Scientists believe the fourth planet from the sun could have hosted life more than 3 billion years ago when it was covered in rivers and lakes and was much warmer than today.
Perseverance is due to land at the base of a 250-meter-deep (820-foot-deep) basin called the Jezero Crater. Scientists believe there's a chance that the site, a former river delta, preserved organic molecules and evidence of microbial life.

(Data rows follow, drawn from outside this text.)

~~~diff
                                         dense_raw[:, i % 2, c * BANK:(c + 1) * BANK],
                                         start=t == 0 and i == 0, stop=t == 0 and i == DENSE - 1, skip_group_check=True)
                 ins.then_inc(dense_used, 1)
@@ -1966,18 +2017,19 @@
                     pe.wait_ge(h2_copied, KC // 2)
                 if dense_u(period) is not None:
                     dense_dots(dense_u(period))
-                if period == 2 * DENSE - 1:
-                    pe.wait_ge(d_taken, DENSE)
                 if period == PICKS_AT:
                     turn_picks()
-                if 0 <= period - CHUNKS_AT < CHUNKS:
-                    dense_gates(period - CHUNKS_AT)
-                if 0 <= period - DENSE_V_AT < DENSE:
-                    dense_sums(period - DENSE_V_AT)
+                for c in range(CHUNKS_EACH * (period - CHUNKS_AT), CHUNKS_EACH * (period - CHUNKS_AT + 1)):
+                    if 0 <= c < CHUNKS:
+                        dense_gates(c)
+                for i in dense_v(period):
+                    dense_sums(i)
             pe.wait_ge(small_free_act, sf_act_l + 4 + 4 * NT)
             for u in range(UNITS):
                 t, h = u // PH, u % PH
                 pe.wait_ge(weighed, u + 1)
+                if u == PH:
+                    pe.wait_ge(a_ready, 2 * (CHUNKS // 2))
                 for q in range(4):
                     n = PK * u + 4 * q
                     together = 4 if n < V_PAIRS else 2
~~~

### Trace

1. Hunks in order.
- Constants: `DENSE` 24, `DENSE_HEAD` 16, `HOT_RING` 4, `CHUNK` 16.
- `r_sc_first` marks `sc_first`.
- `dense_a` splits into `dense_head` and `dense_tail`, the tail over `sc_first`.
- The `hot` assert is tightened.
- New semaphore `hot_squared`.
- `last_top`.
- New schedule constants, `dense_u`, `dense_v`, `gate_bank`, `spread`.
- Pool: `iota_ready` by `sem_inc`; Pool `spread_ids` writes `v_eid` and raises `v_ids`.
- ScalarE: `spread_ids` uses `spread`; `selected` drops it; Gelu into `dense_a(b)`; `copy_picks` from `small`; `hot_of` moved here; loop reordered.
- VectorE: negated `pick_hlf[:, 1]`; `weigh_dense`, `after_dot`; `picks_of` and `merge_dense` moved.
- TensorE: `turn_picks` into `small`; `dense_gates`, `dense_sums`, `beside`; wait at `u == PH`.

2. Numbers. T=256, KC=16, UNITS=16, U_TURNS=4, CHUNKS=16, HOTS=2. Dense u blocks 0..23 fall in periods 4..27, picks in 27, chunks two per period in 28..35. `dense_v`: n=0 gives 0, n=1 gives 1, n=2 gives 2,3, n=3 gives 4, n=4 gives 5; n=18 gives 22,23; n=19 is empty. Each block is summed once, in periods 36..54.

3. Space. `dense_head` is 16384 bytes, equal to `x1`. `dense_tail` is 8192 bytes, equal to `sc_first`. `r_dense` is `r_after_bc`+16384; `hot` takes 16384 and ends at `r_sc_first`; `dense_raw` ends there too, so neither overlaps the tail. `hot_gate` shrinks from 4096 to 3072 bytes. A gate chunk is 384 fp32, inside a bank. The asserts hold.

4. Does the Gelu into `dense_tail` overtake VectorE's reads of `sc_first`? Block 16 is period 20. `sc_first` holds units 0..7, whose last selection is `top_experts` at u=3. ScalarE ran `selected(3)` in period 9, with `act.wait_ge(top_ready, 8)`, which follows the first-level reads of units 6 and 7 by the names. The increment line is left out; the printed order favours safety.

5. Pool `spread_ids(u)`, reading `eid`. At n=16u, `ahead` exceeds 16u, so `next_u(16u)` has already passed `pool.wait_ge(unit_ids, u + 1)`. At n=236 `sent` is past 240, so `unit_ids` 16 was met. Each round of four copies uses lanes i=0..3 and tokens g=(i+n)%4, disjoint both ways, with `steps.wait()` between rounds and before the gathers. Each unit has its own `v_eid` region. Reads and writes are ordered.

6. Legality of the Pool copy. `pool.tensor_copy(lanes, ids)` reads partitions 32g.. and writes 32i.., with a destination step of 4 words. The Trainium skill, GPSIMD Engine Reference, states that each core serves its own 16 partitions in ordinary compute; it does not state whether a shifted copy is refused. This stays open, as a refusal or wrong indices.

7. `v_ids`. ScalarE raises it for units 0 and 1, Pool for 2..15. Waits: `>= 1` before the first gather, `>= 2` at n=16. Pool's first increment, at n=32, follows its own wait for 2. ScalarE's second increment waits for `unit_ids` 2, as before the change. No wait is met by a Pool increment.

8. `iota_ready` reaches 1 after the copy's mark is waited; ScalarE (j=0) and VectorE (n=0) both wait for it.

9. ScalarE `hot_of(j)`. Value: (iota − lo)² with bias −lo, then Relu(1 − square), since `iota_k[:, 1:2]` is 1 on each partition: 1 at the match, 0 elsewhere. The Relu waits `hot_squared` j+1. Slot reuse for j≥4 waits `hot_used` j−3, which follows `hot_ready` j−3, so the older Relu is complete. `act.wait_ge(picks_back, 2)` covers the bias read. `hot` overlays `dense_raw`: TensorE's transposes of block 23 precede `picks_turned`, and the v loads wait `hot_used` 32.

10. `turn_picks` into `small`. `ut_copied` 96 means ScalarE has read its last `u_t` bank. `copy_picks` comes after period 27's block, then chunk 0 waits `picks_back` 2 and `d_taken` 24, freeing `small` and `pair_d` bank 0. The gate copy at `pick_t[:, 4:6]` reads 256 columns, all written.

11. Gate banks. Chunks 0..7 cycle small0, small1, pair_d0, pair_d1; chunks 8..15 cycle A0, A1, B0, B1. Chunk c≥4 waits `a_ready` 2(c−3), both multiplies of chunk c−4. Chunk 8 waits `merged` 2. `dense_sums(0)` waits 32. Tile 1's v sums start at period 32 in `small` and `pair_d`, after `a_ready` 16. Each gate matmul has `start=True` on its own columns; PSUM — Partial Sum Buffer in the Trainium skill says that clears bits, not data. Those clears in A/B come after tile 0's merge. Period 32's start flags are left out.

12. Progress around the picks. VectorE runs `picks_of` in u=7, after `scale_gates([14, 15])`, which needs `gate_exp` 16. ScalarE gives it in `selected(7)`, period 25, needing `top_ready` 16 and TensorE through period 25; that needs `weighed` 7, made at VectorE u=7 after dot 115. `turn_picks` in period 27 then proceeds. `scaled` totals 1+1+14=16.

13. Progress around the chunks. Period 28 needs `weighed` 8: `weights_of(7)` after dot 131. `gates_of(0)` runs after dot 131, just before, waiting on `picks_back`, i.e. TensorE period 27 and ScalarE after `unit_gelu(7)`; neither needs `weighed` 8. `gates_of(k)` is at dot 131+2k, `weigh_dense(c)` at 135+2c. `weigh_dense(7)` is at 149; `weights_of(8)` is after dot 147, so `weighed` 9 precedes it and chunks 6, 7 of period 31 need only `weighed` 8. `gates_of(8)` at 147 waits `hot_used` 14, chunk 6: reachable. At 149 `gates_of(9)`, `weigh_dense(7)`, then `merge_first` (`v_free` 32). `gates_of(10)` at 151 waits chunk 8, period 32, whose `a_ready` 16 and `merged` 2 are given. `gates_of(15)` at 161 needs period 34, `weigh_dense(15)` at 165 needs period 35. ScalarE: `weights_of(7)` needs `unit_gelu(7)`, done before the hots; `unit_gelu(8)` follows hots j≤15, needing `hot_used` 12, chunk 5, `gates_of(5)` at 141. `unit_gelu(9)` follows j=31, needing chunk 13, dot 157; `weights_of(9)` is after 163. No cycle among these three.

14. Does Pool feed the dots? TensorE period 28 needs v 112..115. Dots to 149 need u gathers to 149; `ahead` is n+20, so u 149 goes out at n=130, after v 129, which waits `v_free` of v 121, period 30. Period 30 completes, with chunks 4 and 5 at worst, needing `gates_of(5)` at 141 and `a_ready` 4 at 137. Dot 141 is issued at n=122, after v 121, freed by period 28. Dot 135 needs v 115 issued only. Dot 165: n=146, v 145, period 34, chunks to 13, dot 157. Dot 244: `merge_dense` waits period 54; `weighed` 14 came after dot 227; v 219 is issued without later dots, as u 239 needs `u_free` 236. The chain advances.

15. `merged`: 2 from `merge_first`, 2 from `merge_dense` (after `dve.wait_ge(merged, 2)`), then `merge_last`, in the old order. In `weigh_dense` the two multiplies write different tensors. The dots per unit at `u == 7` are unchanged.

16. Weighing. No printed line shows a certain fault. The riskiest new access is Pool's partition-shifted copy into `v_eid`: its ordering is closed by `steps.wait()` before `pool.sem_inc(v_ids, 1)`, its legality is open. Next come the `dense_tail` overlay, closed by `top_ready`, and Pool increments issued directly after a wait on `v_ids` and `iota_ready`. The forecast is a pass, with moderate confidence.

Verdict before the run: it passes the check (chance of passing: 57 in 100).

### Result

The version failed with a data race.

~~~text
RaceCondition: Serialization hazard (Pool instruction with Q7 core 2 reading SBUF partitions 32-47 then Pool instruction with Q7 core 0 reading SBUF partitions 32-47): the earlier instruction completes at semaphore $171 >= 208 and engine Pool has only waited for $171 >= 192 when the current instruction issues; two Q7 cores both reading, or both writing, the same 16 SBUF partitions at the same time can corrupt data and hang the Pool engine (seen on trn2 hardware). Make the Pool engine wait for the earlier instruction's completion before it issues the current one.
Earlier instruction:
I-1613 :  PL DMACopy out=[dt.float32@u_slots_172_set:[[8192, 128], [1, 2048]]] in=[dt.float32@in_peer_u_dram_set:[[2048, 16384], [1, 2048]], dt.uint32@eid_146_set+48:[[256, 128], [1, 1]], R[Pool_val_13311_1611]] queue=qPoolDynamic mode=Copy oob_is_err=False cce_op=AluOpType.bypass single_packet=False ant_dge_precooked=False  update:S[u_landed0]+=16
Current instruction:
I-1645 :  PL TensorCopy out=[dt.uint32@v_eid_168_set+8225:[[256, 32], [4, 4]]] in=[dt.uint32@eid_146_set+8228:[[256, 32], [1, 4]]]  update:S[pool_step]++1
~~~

NASA's rover Perseverance has landed on Mars
Perseverance is NASA's fifth Mars rover and its biggest and heaviest to date. Its mission on the Red Planet has started this Thursday.
Image: NASA/JPL-Caltech
A new rover for the red planet
NASA's Mars 2020 Perseverance rover (shown in artist's illustration) is the most sophisticated rover NASA has ever sent to Mars. Ingenuity, a technology experiment, will be the first aircraft to attempt controlled flight on another planet. Perseverance touched down at Mars' Jezero Crater on February 18, 2021 at about 20:57 UTC with Ingenuity attached to its belly.
Image: NASA/JPL-Caltech
Everything prepared
NASA engineers loaded the Mars rover Perseverance onto an Atlas V rocket at the start of July 2020. The rocket took off on July 30 from Cape Canaveral, Florida. The rover arrived at the orbit around Mars in early February 2021.
Image: NASA
Presentation in a clean room
This is how Perseverance looked when it was presented to the public in 2019. The rover will support NASA's Curiosity rover, the most modern rover until Perseverance came along. The new rover weighs a little over a ton — 100 kg (220 pounds) more than its predecessor. And at 3 meters (10 ft) long, it's also 10 centimeters longer as well.
Image: NASA/JPL-Caltech
More performance
Perseverance can be loaded with more research instruments and sensors than its predecessor. And its gripper arm, with its cameras and tools, is stronger, too. The rover can collect samples from Mars. It's got 23 cameras and many other instruments. One mission is to test whether it's possible to extract oxygen from Martian rock. But, hey, what's that standing next to the rover on the ground?
Image: NASA/JPL-Caltech
A small drone
That's right! Perseverance has a helicopter onboard. That's never happened on a planetary mission before. The helicopter is completely new territory for its developers. It will be the first time they're able to experience and collect data from flight in atmospheric conditions that are different from those on Earth, and in a gravity that is about a third of our own.
Image: NASA/Cory Huston
The robotic giant
Curiosity is the largest and most modern of all Mars rovers currently deployed. It landed on August 6, 2012, and has since traveled more than 21 kilometers (13 miles). It is much more than just a rover. Its official name is "Mars Science Laboratory," and it really is a complete lab on wheels.
Image: picture-alliance/dpa/Nasa/Jpl-Caltech/Msss
What's in it?
For example, it contains a special spectrometer, which can analyze chemical compounds from a distance with the help of a laser; a complete meteorological station that can measure temperature, atmospheric pressure, radiation, humidity and wind speed; and most importantly, a chemistry lab that can run detailed analyses of organic compounds and is always on the hunt for traces of alien life.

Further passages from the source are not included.